И я пошла навещать одного своего знакомого и увидела там, в больнице сидели две тетки деревенские, которых я очень люблю, эти старые женщины возле реанимации и обе голосили. У одной сын – демонстрант, а у другой – милиционер. И вдруг я посмотрела эту беду, когда выносится она уже в дом, в семью, и увидела, что на уровне народного бытия нет ненависти друг к другу. Эти женщины плакали, обнимали друг друга. И это на меня очень подействовало.
И я уехала, потому что я не хотела быть баррикадным таким писателем, как Прилепин сейчас или Шаргунов, и радоваться чьей-то крови или говорить: «Дойдем до Киева!» или до Кремля. Мне казалось, что это не дело писателей. Я хотела увидеть нормальный мир, как люди живут в нормальном мире и как они смотрят на жизнь, на друг друга. А на баррикаде ты видишь только мишень: свои – чужие. Писатель не должен так видеть.
С.Крючков― Но контакта со своей землей вы не оставляли.
С.Алексиевич― Никогда, никогда.
А.Ежов― И, тем не менее, вашим первым пунктом назначения после того, как вы решили уехать, какая страна стала?

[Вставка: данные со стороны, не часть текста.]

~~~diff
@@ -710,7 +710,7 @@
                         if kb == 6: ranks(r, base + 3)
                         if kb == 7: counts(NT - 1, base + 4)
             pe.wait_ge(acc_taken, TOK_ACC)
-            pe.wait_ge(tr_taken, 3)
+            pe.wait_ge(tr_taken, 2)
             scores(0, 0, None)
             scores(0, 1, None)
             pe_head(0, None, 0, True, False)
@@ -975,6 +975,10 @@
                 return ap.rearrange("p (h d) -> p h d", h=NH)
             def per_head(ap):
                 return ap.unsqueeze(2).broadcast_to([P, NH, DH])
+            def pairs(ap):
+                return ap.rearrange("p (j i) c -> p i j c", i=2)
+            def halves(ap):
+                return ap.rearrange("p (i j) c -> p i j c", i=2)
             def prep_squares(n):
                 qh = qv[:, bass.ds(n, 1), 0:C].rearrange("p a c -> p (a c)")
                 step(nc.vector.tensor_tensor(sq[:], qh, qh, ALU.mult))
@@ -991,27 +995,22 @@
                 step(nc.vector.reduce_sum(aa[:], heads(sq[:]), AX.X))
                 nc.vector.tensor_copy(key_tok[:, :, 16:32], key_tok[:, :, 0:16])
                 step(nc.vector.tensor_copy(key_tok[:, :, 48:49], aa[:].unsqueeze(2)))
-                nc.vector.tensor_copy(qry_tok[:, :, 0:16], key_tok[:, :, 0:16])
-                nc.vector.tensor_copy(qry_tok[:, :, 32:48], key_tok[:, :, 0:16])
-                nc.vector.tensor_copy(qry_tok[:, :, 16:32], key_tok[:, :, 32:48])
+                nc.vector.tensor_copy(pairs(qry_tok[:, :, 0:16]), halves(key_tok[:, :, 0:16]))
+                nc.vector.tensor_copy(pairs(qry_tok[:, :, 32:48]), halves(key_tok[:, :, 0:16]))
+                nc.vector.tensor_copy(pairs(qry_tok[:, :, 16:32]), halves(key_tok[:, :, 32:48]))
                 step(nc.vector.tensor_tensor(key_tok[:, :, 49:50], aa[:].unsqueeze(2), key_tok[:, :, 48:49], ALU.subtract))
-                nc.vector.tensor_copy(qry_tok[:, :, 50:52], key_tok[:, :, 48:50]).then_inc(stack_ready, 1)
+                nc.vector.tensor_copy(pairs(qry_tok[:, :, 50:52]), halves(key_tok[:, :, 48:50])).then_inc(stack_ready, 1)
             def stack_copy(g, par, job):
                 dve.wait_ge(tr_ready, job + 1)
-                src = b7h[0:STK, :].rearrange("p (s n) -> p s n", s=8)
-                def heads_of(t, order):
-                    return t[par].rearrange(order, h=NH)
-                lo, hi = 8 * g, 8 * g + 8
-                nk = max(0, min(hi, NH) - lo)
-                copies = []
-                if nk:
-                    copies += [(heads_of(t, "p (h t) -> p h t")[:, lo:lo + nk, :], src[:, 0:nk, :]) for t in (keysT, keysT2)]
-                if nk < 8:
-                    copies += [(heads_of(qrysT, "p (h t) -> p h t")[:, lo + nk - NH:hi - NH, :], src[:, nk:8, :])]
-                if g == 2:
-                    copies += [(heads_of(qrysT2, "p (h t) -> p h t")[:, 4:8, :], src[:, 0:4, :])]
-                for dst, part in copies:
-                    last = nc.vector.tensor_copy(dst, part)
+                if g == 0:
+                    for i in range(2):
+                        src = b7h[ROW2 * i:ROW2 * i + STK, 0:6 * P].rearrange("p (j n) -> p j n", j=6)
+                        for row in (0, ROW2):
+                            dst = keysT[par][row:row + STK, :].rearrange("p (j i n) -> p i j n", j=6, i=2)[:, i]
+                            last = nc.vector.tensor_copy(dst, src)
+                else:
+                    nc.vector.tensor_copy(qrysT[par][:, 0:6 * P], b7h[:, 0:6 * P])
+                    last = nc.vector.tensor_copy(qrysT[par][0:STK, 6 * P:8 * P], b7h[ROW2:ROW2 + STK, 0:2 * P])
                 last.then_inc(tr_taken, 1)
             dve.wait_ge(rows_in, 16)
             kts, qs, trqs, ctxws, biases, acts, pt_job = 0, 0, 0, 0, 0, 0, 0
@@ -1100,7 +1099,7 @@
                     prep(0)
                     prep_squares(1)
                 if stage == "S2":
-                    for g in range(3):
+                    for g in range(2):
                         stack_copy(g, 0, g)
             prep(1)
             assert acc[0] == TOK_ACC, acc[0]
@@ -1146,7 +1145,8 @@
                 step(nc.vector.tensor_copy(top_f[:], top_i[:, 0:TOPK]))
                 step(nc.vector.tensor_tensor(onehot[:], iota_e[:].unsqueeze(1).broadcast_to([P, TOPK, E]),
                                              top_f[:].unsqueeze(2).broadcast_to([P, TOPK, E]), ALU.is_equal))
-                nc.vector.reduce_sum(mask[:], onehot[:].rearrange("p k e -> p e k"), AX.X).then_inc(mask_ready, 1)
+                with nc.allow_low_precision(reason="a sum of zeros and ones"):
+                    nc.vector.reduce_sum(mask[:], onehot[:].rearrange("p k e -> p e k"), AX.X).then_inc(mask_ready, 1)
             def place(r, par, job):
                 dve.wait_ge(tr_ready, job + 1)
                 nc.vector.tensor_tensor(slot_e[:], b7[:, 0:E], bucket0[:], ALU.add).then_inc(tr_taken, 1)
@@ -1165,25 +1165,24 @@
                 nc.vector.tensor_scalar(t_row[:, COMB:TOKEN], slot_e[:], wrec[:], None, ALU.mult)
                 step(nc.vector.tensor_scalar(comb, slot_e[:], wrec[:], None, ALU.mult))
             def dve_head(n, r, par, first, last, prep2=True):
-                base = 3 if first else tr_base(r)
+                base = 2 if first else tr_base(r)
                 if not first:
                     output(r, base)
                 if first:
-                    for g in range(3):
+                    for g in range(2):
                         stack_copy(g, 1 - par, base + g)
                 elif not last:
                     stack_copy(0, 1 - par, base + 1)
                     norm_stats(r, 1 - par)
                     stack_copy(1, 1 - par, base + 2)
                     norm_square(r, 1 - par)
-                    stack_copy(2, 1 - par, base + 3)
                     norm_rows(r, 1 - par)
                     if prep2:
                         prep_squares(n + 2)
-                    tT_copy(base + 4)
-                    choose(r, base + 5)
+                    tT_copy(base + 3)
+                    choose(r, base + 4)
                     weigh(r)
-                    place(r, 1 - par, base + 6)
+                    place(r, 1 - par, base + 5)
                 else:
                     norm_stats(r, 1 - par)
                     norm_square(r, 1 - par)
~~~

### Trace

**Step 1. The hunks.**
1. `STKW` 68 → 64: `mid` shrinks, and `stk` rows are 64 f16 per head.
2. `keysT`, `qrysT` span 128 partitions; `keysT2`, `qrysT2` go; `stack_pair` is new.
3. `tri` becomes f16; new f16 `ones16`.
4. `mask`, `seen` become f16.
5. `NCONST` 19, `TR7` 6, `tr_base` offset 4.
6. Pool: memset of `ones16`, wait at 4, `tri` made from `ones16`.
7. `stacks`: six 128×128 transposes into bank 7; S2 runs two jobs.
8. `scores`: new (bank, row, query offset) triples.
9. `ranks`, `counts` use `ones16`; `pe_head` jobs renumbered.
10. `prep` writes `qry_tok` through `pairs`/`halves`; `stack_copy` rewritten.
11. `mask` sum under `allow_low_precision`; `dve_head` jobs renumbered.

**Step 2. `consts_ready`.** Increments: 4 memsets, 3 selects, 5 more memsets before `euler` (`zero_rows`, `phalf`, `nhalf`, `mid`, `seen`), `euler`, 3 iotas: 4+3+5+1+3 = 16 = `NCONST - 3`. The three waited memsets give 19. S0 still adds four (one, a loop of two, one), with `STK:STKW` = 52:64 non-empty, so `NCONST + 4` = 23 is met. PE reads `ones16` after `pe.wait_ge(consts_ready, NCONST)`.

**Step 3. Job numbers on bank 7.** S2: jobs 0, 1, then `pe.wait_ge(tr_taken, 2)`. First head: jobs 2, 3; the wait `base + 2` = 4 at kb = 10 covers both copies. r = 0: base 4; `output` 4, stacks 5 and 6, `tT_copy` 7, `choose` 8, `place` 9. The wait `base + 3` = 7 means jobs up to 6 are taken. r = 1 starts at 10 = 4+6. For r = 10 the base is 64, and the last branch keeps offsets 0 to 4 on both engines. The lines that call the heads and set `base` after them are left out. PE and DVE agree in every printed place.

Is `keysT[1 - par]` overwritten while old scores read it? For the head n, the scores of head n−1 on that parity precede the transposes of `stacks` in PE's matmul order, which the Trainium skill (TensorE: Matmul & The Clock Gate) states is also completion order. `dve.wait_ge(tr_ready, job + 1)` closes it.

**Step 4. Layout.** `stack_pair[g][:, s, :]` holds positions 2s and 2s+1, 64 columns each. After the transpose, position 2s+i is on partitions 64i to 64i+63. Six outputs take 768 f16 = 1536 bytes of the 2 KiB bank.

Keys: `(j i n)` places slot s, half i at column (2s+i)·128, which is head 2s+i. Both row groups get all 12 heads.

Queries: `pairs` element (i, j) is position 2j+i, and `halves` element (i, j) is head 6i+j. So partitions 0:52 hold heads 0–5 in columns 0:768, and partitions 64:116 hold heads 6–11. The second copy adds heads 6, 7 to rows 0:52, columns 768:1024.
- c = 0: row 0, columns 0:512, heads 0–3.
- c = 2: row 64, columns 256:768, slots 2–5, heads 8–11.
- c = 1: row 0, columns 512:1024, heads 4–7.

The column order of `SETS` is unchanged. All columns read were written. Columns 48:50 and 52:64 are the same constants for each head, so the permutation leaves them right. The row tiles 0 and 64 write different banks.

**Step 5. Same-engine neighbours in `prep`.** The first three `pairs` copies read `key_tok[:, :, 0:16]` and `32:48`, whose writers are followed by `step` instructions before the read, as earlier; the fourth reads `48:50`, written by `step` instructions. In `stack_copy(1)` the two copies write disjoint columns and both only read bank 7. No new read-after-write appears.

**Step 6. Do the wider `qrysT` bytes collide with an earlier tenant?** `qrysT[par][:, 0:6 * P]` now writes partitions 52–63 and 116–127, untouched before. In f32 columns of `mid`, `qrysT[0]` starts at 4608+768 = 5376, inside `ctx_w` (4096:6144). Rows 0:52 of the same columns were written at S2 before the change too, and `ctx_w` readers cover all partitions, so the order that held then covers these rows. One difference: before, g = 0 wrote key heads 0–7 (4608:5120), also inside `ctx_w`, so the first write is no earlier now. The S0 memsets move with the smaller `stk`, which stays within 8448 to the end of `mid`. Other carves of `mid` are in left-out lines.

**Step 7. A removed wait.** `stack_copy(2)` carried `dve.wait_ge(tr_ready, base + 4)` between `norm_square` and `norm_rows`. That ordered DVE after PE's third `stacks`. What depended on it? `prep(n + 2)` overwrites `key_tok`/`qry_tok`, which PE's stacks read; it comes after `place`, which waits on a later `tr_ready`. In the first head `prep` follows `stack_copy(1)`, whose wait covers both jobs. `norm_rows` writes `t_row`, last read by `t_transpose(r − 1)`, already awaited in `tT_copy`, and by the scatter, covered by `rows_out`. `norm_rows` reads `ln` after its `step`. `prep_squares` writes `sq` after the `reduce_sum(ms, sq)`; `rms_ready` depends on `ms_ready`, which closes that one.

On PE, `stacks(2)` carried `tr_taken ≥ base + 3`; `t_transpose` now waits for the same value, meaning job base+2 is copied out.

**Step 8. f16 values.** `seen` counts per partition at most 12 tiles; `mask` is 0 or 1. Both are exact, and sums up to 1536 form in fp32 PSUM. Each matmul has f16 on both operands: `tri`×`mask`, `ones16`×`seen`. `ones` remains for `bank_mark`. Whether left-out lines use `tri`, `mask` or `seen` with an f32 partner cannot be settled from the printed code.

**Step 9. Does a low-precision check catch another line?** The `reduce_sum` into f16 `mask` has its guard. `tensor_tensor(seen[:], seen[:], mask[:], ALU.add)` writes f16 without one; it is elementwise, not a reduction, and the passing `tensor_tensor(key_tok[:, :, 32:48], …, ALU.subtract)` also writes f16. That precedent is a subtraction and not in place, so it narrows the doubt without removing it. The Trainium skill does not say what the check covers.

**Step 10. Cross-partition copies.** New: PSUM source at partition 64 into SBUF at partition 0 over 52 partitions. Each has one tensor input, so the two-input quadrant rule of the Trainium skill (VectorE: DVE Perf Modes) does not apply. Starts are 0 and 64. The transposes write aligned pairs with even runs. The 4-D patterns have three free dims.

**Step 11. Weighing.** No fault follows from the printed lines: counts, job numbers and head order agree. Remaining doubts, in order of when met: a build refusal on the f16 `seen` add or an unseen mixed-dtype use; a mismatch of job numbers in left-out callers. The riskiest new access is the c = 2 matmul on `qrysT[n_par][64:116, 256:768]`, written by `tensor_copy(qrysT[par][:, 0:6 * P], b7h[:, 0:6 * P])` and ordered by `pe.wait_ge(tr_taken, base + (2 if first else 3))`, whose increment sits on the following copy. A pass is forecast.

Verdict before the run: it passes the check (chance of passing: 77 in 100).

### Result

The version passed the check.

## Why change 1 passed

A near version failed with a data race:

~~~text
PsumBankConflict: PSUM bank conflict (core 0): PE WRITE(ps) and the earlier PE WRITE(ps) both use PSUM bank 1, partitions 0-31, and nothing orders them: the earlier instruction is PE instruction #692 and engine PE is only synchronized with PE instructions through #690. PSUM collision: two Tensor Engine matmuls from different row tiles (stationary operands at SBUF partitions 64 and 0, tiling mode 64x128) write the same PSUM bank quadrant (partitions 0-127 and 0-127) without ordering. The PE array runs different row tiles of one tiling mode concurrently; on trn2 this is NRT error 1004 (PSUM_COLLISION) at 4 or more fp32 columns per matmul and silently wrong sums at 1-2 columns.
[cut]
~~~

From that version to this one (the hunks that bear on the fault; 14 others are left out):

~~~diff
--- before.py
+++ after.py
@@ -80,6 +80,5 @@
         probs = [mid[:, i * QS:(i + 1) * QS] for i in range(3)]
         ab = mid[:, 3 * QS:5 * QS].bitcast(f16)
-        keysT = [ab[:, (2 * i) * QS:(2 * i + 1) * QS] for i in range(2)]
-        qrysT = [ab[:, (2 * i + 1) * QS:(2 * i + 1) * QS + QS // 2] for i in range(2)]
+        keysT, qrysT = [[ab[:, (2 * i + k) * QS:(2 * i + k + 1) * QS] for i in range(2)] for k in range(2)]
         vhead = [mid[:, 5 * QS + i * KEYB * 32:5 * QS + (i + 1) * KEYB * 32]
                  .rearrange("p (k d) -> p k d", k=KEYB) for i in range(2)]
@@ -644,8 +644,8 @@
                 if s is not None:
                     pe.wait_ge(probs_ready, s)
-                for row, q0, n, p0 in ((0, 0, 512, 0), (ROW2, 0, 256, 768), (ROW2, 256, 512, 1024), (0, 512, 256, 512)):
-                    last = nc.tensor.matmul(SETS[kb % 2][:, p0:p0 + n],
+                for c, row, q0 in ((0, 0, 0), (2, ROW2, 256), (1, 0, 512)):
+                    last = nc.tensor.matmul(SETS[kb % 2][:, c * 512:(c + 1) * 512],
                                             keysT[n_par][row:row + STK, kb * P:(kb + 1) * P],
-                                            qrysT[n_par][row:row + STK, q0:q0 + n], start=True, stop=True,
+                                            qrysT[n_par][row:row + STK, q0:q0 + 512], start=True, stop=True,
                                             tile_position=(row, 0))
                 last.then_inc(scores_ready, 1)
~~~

С.Алексиевич― Италия. Очень красивая страна. Есть такая как бы помощь писательская во всем мира. Они помогают писатели друг другу. И это предложил мне этот комитет помощи. Они предложили мне сначала Италию, потом я жила во Франции, потом еще жила в Германии и в Швеции.
А.Ежов― И где, не знаю… может быть, вам комфортнее было?
С.Крючков― Оправдала Европа сегодня?
С.Алексиевич― Да. Европа очень красивый институт жизни, очень красивый механизм жизни и очень достойный механизм жизни. Там, конечно, всё несовершенно — демократия там не совершенна, но они дальше прошли по пути свободы, чем мы. Вот мы привыкли, что мы такие духовные, что мы так всё читаем, что мы всё понимаем. И вдруг впервые, когда я приехала туда – я ведь тоже освобождалась постепенно – я увидела, что это люди более ответственно относятся к жизни, более духовные. Я видела лица людей, которые на концерте… Я поняла, что это всё наши суеверия, наши глупости. Мы, конечно же, Европа, может быть, немножко другая Европа, но наш путь — туда.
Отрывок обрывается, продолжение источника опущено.